Goal of the exercise - Throughout the material, count the lines with the word "presum" in them, and answer with only the figure.

Dataset content -
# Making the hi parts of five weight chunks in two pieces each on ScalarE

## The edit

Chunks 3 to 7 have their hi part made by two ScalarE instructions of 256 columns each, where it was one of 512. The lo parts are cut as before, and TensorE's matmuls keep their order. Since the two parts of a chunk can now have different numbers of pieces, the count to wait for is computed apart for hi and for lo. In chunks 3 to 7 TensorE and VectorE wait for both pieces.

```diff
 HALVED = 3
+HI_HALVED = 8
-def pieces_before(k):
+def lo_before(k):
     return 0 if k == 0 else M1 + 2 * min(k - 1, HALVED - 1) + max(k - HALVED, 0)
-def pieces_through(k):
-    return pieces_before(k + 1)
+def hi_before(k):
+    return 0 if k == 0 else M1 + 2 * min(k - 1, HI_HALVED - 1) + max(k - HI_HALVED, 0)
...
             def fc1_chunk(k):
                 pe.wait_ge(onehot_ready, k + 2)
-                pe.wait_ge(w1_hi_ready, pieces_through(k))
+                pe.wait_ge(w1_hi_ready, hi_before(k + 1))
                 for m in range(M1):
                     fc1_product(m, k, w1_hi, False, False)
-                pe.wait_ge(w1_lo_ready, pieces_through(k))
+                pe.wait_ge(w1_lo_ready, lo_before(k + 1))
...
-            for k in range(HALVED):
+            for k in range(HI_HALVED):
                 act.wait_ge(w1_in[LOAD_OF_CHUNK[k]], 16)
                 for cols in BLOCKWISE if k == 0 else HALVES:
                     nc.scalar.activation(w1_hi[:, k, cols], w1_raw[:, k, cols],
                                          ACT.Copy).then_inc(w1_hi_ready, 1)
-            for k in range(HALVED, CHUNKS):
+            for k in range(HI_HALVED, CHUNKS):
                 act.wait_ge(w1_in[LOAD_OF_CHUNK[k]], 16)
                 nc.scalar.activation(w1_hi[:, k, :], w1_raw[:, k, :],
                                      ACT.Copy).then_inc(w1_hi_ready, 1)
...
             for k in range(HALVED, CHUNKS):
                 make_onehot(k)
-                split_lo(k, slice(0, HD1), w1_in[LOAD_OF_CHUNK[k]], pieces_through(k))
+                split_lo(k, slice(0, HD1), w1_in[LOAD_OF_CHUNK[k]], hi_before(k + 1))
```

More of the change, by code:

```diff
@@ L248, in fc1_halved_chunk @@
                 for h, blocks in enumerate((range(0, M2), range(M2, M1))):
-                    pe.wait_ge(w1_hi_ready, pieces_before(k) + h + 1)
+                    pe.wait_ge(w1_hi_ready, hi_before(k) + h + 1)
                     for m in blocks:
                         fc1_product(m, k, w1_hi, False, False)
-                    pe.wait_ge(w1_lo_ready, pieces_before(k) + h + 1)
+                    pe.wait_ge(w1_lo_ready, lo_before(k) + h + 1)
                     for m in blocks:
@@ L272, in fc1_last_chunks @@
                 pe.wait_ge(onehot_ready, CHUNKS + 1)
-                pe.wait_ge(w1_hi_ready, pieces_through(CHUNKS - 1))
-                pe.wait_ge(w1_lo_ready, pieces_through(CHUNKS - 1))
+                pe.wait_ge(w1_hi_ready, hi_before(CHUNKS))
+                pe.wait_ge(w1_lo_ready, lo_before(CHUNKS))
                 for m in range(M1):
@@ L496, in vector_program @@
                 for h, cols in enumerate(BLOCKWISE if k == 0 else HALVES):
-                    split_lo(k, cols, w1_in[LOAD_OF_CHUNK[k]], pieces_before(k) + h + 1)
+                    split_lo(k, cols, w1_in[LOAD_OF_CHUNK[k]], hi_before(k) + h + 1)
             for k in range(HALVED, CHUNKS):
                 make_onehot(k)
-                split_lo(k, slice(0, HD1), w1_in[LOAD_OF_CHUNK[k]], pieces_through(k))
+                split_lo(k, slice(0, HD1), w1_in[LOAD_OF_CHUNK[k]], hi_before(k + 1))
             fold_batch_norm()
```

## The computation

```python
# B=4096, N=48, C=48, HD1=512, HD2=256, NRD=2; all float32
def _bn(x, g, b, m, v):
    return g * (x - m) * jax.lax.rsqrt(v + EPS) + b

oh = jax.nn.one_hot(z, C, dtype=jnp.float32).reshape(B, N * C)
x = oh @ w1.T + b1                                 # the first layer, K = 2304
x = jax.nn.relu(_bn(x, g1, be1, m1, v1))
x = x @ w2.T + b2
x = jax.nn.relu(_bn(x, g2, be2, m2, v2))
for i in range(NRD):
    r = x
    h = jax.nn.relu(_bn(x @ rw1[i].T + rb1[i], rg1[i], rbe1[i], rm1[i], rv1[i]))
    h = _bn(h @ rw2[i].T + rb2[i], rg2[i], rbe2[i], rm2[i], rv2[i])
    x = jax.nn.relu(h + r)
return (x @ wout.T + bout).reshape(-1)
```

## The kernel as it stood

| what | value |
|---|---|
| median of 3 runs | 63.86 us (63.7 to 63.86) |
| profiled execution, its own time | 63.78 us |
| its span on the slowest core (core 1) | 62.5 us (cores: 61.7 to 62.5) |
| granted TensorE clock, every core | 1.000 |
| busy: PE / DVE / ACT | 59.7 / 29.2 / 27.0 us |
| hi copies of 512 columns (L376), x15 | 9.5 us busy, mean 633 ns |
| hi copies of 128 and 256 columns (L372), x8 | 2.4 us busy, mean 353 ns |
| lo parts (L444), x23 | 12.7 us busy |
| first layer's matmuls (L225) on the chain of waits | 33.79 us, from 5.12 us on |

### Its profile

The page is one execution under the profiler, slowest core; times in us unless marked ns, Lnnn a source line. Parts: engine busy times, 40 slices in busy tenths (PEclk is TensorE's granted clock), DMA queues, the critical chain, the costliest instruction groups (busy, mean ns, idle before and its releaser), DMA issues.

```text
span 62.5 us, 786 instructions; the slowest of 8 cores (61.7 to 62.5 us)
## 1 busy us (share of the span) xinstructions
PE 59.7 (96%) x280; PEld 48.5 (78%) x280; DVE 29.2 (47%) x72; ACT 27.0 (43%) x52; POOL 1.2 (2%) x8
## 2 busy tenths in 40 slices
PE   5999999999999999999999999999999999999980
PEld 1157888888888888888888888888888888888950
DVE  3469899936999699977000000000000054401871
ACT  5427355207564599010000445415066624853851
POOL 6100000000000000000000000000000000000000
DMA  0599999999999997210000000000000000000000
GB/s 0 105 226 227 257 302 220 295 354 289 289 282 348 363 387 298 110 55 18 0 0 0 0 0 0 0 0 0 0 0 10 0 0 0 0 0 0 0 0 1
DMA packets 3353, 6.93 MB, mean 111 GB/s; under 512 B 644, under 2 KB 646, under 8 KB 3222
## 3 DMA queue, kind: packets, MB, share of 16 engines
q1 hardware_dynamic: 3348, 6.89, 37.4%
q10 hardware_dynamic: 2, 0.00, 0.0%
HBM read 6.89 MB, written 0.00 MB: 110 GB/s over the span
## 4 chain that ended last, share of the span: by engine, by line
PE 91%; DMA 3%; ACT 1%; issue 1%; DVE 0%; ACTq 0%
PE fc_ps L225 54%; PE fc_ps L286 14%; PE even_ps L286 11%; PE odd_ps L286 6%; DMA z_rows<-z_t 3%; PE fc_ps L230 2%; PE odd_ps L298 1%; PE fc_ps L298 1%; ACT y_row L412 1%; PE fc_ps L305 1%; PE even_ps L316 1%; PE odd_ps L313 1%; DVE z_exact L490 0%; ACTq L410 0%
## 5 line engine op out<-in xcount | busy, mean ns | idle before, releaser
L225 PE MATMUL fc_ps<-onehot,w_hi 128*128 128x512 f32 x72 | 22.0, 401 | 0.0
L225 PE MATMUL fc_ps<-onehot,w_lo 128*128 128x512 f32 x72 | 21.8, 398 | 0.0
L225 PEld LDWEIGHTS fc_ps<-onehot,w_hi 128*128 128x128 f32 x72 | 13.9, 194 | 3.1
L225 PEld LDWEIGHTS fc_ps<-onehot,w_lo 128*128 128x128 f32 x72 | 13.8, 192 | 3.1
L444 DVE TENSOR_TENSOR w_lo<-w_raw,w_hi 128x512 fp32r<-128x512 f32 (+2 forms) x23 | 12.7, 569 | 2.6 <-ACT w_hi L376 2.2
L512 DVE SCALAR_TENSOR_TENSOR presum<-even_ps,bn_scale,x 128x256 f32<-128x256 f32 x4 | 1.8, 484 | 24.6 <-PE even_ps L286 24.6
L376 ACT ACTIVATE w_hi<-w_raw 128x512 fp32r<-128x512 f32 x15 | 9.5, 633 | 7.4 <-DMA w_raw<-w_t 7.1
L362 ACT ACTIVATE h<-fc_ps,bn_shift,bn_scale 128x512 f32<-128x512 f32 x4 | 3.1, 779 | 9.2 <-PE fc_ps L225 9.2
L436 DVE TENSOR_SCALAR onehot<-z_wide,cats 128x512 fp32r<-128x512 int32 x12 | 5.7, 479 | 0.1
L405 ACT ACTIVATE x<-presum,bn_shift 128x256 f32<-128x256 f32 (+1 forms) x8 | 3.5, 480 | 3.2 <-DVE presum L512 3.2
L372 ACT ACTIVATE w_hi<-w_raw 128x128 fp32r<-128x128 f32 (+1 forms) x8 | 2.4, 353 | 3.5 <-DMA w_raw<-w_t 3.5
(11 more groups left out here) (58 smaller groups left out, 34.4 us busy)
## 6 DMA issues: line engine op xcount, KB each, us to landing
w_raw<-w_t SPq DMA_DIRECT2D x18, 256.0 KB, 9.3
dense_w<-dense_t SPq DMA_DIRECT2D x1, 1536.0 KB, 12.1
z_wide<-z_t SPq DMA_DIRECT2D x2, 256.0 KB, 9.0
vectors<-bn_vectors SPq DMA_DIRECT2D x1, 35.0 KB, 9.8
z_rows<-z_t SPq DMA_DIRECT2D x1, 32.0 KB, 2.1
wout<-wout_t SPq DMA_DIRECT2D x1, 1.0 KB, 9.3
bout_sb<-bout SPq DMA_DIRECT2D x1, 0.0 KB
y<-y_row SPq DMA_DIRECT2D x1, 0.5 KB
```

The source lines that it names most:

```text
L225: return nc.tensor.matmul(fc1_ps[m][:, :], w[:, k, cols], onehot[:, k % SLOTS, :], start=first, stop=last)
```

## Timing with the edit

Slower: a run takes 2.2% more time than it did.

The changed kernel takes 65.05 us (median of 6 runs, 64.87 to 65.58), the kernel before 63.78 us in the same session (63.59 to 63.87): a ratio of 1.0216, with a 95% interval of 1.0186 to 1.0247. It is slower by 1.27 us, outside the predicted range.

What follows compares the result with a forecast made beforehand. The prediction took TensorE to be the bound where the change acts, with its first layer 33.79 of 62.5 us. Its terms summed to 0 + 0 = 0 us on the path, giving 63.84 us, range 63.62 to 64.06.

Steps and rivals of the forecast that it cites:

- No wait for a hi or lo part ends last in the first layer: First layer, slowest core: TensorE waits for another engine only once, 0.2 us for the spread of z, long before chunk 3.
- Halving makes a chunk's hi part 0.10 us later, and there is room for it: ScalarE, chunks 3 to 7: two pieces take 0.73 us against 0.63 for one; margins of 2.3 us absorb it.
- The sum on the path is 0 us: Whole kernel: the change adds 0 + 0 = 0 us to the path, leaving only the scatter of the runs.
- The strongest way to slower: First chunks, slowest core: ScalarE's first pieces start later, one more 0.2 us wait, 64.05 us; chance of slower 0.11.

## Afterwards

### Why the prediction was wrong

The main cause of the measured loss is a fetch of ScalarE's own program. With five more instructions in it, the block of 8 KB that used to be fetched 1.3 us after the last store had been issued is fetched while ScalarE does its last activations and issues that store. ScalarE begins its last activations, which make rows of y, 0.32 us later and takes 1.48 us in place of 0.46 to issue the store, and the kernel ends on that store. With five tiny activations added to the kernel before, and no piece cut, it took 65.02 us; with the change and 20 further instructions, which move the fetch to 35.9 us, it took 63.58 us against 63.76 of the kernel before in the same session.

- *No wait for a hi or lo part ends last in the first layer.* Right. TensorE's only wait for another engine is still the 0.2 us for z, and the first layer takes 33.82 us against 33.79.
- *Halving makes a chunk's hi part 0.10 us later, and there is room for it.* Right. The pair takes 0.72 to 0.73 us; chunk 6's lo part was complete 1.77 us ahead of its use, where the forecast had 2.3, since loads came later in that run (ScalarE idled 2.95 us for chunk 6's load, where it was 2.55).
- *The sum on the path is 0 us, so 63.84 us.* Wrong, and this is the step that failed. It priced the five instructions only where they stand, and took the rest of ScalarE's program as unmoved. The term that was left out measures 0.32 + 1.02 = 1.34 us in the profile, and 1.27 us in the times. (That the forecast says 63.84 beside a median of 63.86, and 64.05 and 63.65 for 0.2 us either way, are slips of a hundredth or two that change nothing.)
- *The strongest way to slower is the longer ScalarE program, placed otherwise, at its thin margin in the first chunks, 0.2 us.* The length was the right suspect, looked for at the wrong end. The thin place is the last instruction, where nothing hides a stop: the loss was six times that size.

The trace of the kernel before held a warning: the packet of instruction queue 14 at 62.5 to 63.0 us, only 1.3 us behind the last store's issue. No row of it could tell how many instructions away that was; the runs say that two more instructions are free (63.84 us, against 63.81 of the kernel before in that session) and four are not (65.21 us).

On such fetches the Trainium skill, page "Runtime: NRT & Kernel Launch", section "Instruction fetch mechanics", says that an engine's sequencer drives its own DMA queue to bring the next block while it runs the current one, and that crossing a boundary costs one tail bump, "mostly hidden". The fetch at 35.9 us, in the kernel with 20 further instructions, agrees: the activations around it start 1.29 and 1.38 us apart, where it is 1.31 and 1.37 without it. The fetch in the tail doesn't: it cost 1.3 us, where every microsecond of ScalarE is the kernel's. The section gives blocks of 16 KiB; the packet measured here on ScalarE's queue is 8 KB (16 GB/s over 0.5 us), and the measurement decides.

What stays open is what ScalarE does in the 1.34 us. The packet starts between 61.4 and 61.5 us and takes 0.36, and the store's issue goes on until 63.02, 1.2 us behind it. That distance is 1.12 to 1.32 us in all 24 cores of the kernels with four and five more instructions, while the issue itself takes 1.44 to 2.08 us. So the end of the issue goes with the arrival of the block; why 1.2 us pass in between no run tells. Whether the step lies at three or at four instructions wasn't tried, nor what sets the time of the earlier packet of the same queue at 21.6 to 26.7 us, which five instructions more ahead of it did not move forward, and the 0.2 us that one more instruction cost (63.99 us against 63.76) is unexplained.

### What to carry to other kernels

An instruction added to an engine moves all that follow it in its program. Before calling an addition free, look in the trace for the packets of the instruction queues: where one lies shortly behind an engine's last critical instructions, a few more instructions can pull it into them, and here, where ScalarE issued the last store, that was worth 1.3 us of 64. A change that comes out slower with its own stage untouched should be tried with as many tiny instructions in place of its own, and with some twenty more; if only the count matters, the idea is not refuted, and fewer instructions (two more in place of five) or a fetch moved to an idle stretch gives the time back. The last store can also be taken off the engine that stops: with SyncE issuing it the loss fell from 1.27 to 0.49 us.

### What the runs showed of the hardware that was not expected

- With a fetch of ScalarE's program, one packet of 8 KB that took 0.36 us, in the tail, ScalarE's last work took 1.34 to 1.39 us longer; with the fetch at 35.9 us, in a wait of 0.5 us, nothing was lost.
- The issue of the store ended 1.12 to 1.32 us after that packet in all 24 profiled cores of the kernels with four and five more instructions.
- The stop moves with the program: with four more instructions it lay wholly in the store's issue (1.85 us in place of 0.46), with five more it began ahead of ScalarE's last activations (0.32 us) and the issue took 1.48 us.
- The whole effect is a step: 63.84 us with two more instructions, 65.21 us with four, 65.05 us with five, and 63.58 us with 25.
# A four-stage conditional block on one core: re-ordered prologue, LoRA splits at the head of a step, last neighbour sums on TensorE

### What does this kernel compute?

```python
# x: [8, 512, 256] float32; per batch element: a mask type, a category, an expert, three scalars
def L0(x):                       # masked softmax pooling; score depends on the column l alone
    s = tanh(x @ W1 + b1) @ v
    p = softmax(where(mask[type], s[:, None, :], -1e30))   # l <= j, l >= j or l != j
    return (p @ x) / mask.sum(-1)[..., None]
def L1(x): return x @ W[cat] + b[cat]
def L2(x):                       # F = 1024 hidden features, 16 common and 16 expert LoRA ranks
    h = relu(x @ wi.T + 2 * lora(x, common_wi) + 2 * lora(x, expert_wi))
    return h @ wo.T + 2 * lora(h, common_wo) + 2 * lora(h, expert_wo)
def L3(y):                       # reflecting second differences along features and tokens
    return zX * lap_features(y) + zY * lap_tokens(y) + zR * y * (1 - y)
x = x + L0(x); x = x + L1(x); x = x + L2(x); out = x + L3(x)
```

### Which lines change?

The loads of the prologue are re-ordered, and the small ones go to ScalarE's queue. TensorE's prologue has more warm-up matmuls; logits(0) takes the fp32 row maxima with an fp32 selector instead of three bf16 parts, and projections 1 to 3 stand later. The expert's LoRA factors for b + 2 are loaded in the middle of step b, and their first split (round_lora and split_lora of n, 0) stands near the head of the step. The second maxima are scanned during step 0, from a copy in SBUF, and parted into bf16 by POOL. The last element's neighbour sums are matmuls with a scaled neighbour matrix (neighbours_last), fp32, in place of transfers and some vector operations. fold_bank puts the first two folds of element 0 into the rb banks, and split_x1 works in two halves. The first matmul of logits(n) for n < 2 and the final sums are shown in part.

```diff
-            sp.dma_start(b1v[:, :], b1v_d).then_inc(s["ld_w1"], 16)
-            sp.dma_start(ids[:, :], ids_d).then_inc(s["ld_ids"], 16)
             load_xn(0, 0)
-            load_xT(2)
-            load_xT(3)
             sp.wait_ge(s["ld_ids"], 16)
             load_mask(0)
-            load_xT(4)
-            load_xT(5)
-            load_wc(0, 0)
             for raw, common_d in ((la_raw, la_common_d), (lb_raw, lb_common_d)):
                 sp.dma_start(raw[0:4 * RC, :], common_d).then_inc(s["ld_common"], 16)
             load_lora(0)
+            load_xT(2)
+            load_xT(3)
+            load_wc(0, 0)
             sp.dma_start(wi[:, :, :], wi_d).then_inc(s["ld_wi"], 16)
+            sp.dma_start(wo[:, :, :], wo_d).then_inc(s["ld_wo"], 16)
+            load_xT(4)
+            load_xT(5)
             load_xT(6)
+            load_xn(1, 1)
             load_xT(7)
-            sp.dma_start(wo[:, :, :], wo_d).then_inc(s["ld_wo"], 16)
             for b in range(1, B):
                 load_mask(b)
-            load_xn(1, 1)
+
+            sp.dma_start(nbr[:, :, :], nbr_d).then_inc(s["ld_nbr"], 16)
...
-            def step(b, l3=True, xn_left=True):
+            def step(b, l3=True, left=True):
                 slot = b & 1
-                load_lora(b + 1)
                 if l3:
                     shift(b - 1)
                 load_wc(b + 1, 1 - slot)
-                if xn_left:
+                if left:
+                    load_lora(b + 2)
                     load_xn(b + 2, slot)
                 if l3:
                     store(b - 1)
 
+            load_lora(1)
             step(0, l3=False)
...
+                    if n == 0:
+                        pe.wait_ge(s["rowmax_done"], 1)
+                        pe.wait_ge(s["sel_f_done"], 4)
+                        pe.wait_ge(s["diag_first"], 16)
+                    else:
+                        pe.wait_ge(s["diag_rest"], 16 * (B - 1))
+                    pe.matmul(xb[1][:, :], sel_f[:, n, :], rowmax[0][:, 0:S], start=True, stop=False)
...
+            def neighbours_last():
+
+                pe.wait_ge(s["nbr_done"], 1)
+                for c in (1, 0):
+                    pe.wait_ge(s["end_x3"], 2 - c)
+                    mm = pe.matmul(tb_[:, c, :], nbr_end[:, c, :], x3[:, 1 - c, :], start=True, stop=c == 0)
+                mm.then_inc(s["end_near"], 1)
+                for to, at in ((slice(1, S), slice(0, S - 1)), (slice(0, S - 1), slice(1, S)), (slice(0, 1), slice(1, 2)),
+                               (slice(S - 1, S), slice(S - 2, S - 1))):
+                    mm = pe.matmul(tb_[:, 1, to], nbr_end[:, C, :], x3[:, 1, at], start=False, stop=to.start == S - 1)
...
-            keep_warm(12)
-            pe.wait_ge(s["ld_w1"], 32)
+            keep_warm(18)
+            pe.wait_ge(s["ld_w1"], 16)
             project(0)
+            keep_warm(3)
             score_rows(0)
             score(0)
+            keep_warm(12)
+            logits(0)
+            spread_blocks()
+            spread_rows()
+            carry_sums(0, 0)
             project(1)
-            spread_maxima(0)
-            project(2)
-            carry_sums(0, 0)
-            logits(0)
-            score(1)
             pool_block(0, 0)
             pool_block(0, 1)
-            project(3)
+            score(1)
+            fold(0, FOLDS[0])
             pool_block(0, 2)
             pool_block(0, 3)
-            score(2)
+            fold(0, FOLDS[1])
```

Result of this task - 2